It is known that the pandemic has been causing deep impacts in economies worldwide and for that reason the government has been publishing a series of measures in order to assist employers and employees in this atypical moment.
As result of this, the Supreme Federal Court (STF) ruled in several Direct Unconstitutionality Lawsuits (ADI 6342, 6344, 6346, 6349, 6352 e 6354) filed against some of those initiatives and settled that the articles 29 and 31 of the Provisional Measure 927/2020 should be suspended. Article 29 determined that the cases of coronavirus contamination would not be considered as an occupational illness, except if the employee could prove the causal link between the contamination and the company responsibility. Article 31, on its turn, stated that labor inspectors would be able to merely advise companies instead of applying fines and penalties for a certain period, except in some situations regarding specific irregularities.

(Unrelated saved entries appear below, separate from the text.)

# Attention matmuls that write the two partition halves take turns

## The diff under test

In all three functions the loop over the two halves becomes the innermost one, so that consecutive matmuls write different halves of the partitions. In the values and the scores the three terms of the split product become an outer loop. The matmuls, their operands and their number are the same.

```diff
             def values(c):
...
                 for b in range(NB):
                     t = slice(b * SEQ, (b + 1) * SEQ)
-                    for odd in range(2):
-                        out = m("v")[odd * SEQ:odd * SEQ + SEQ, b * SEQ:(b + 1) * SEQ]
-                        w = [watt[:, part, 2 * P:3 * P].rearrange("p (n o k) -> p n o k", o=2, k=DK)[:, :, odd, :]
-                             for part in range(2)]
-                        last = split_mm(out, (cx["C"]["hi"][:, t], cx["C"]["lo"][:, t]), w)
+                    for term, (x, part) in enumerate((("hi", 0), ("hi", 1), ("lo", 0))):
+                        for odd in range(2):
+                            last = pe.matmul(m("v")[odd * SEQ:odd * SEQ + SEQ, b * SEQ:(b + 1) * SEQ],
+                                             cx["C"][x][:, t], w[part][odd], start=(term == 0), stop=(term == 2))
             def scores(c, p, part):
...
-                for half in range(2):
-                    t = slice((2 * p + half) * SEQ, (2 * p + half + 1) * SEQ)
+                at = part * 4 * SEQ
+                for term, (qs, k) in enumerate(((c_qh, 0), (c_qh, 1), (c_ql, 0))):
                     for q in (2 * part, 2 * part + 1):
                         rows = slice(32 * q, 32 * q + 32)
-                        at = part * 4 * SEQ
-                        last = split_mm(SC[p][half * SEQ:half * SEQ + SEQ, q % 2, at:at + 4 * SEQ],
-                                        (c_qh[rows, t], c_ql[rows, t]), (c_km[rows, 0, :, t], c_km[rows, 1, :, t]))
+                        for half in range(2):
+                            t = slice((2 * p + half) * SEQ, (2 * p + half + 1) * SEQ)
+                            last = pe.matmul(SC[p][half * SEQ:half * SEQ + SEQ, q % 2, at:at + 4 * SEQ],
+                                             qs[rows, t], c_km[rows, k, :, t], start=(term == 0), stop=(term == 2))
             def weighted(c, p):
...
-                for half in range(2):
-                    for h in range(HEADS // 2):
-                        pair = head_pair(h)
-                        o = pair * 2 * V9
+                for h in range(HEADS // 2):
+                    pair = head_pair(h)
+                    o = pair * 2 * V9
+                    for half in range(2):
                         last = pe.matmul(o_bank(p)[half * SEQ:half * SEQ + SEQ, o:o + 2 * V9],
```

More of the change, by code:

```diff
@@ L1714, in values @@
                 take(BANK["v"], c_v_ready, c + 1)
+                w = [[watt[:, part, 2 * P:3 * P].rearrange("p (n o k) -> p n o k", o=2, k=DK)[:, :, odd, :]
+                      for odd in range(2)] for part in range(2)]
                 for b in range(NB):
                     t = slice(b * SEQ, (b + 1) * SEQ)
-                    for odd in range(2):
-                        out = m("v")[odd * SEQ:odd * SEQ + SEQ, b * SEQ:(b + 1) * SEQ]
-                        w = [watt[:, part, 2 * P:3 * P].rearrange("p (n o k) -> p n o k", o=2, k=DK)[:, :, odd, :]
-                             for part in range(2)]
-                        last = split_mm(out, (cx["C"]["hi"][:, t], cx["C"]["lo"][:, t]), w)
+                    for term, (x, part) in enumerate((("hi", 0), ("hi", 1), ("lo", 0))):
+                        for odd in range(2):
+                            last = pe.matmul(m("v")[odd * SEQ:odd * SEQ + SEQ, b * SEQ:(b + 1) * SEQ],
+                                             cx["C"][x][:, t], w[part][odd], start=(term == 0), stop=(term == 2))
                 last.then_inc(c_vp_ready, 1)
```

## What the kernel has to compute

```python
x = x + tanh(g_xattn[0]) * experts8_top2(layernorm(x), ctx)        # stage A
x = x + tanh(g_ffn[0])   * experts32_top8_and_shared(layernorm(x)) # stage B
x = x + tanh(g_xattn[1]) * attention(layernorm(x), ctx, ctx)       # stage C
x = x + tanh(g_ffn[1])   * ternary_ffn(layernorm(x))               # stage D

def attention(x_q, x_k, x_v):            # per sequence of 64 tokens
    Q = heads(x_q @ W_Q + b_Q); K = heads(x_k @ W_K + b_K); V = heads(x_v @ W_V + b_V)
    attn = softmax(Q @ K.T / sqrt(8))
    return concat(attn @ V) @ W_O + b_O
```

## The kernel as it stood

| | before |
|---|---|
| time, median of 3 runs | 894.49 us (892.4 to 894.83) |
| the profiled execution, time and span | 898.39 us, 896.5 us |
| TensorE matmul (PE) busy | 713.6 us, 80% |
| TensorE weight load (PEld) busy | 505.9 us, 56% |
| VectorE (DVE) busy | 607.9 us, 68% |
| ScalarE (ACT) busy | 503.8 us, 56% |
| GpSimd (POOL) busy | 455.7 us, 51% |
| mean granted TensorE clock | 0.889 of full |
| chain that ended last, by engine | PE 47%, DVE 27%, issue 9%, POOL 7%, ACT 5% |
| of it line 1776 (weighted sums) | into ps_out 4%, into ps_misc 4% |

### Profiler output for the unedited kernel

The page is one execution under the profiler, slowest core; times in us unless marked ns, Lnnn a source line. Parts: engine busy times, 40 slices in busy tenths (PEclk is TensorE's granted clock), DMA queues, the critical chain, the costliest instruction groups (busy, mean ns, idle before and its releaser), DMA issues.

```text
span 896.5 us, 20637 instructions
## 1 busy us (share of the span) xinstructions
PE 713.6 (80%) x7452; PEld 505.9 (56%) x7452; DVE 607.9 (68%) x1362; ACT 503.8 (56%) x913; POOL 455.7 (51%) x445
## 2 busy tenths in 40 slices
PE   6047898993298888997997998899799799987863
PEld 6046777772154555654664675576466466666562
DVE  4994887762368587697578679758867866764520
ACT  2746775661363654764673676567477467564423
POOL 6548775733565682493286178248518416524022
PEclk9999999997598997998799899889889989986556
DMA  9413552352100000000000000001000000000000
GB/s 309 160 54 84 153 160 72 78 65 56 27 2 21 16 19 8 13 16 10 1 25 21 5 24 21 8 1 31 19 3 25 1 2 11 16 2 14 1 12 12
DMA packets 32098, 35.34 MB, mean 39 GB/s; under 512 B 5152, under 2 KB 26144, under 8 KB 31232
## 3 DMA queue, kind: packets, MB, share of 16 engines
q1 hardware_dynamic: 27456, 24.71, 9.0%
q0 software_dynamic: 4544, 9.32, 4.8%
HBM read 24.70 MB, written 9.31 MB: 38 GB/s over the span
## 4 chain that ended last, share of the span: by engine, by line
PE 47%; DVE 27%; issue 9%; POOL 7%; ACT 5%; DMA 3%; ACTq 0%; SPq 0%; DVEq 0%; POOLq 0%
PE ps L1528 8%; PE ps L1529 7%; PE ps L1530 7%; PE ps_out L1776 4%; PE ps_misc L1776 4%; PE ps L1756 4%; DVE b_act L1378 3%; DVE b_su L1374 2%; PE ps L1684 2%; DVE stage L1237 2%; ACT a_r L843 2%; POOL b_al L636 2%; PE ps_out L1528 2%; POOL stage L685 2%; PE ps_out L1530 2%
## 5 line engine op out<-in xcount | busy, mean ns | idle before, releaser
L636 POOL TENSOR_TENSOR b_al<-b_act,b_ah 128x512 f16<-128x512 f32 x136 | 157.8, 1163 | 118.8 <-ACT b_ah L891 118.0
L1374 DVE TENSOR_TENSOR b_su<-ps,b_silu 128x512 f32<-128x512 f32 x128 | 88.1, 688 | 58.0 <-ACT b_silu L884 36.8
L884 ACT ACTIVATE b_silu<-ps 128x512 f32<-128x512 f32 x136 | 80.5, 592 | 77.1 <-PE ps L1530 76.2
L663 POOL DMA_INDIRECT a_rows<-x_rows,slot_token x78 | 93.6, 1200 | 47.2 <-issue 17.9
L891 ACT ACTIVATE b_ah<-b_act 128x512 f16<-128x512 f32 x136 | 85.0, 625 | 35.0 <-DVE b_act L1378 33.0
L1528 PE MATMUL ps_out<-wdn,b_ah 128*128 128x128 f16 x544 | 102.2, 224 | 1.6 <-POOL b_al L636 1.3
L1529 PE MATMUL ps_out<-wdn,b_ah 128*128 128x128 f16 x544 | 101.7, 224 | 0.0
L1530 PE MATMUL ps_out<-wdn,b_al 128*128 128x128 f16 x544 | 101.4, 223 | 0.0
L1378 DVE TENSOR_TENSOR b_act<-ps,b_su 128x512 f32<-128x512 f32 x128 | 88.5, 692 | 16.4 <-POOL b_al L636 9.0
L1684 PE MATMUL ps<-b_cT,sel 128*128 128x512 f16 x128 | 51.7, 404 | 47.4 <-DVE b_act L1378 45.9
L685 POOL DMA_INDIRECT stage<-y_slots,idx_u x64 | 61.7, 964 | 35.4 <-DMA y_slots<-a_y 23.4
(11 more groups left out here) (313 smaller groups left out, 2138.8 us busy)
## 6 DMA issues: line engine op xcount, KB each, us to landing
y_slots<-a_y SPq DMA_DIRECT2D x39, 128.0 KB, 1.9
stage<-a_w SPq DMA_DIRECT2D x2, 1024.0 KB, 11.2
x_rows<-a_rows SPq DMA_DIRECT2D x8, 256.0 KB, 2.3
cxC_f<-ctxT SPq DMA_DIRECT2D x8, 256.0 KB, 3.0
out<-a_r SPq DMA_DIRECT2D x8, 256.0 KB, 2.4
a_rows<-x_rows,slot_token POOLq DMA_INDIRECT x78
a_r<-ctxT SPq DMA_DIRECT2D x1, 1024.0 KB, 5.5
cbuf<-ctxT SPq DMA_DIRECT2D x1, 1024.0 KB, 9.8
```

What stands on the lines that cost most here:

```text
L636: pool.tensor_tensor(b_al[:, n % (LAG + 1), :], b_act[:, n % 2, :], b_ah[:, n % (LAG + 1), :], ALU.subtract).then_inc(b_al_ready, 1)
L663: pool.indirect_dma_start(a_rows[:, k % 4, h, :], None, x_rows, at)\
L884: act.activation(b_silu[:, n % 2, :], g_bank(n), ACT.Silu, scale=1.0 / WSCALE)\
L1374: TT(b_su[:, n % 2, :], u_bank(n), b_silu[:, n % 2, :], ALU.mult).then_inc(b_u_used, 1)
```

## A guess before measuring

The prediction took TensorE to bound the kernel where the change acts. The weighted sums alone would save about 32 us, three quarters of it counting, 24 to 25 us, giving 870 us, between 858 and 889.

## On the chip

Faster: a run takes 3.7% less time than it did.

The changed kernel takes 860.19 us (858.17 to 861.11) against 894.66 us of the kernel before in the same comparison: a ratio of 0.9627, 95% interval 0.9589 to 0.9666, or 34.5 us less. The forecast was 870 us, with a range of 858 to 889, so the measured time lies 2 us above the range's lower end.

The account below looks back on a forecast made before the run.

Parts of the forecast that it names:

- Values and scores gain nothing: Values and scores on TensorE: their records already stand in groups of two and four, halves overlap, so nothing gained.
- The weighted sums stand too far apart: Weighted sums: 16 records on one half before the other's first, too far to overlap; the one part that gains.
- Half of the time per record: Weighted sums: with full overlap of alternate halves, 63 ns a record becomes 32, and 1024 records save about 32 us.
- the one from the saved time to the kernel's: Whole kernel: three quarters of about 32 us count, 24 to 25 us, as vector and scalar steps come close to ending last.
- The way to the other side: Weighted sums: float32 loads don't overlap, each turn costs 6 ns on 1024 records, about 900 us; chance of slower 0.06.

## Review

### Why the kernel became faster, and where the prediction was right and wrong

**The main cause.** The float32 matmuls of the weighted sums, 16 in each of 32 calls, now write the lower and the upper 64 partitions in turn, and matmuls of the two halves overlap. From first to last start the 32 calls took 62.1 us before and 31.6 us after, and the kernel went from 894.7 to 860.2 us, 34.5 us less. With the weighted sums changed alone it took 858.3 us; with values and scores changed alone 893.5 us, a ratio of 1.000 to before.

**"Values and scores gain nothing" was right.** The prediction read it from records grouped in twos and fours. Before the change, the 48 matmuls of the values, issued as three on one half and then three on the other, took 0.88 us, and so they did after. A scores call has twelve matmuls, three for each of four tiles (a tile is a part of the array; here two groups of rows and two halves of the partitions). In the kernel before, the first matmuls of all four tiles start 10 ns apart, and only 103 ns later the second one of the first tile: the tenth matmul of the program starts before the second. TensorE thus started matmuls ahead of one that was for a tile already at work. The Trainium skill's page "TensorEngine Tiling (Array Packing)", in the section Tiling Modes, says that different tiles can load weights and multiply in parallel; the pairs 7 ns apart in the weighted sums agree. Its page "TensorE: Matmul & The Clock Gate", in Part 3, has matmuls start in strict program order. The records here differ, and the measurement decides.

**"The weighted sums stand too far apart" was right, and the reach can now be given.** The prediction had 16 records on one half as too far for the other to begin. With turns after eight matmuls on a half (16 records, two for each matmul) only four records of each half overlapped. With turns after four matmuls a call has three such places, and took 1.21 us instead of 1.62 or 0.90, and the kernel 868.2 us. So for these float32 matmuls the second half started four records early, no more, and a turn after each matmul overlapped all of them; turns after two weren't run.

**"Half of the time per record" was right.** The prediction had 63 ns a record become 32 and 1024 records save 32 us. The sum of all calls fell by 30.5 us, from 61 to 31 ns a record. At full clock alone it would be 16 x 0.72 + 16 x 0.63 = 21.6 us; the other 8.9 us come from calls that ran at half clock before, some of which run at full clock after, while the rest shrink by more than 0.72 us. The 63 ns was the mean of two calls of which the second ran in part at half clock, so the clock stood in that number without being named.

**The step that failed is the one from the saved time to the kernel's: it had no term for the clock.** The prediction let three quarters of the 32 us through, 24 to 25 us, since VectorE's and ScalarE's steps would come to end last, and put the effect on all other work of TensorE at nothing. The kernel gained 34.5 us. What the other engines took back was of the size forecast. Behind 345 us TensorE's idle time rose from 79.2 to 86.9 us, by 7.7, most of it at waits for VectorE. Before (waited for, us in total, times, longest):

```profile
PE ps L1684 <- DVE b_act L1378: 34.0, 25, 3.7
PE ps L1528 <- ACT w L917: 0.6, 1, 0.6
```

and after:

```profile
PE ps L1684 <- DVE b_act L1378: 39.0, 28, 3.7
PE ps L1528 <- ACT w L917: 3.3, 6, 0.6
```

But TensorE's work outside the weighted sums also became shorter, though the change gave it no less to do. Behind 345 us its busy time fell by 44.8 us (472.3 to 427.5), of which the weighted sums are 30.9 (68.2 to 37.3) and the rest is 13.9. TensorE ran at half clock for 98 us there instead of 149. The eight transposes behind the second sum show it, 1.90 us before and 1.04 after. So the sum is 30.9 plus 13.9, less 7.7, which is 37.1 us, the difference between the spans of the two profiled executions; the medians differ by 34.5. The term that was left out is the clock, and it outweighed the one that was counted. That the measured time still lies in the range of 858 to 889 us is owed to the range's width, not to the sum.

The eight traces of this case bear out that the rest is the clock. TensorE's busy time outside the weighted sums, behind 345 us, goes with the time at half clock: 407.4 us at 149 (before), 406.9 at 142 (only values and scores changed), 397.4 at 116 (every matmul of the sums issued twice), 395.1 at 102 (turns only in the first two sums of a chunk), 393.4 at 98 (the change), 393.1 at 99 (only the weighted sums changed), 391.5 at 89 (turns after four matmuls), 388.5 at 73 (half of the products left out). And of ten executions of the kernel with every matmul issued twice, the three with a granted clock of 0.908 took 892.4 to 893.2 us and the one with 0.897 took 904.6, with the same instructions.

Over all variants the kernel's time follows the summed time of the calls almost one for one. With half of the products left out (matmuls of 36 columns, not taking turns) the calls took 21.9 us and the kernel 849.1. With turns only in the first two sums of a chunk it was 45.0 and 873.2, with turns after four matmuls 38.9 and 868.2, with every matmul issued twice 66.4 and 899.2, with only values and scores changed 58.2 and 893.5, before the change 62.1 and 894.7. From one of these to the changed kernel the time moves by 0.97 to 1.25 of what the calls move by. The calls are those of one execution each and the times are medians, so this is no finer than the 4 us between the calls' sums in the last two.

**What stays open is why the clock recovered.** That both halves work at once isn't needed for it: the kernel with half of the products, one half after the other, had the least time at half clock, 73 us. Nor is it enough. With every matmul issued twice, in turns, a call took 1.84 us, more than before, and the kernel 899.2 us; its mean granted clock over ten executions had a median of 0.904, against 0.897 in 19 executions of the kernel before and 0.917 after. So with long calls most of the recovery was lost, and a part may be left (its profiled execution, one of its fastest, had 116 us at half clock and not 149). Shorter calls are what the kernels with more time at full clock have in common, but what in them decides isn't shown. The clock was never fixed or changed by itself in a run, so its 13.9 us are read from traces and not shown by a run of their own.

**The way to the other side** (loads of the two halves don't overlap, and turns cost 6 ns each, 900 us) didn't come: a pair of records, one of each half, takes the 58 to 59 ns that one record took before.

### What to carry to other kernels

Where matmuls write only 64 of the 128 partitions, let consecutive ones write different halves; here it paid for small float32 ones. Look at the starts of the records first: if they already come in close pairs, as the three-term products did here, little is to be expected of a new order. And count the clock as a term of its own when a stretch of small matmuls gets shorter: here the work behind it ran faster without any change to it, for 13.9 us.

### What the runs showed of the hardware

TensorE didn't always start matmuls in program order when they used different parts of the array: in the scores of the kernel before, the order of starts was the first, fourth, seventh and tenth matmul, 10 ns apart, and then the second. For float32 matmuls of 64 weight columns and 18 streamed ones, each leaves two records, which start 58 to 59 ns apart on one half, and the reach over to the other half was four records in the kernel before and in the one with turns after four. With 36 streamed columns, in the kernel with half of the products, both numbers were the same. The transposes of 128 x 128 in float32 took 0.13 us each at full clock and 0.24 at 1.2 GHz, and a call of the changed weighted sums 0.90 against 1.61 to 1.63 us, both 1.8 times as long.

In the first case, it seems to us that things got back to the status quo ante, when the company had the burden to prove the lack of causal link between the contamination and the company’s responsibility. The burden of proof establishes the link between the work – its environment – and the contamination, enabling to decide whether the action or omission of the employer was the cause of the disease. The burden, therefore, is on the employer.
In the second case, the STF understood that the activity of inspection could not be reduced to advising, since the labor audit is essential to guarantee the health of the employees and help in struggle on the fight against the pandemic.
Well, if the contamination via COVID-19 is to be considered as a work-related accident, regardless if the company activity is classified as essential or if the exposure to the virus is done at the employer’s risk, the Accident Prevention Factor (FAP) will reflect this information in the calculations of frequency, severity and cost. The occurrences registered in 2020 will impact the index in the years 2022 and 2023 and, when applied to the percentual of Environmental Occupational Risks (RAT), this could potentially raise social security contributions.
There is an important point of attention here, because if the employer complied with the occupational safety and health rules, the issuance of the document of Communication of Work-related Accidents (CAT) to characterize this sinister could be impaired, or at the very least, raise a substantial doubt about whether the disease was work-related or not.
In this context, the Ministry of Economy published on March 27th the Circular Letter SEI n° 1088/2020, which grants general guidance for the employers and employees within the pandemic.
Essentially, the Circular Letter determines that the remote work must be prioritized. However, in the case of presential services, the employer should be attentive to the rules of personal hygiene of the employees, providing basic items to the sanitization. The Circular Letter highlights the importance of adequation of the work environment to the prevention of the virus and suggests the creation of a plan to diagnose suspicions of contamination and to transmit information to employees regarding the basic protocols of hygiene on their regular work breaks (e.g. washing hands with soap and water or granting hand sanitizer).
Additionally, employers must clean the work environment more often and in a more detailed manner, besides avoid agglomerations, which could be done with the change of work shifts. Still, the Circular Letter advises companies that have a lunchroom to pay attention to the distance between employees and states that cooks should wear face masks and gloves in order to avoid contamination. Regarding companies that offer transportation, the Circular Letter focus on the importance of keeping the windows open and frequent sanitization of seats and all surfaces of the vehicles.
The Circular letter also determines that face masks should only be used if recommended and in this hypothesis the employer must provide the material to its employees. Nonetheless, the Decree n° 64.959/2020 regulated the obligatory use of face masks in the state of São Paulo.
Hence, it is essential that the companies do care about the work environment, considering not only the applicable legislation of occupational safety and health, but also the recent publications that we briefly commented. Note that the municipalities and states not only can issue opinions about the subject, but also sponsor inspections.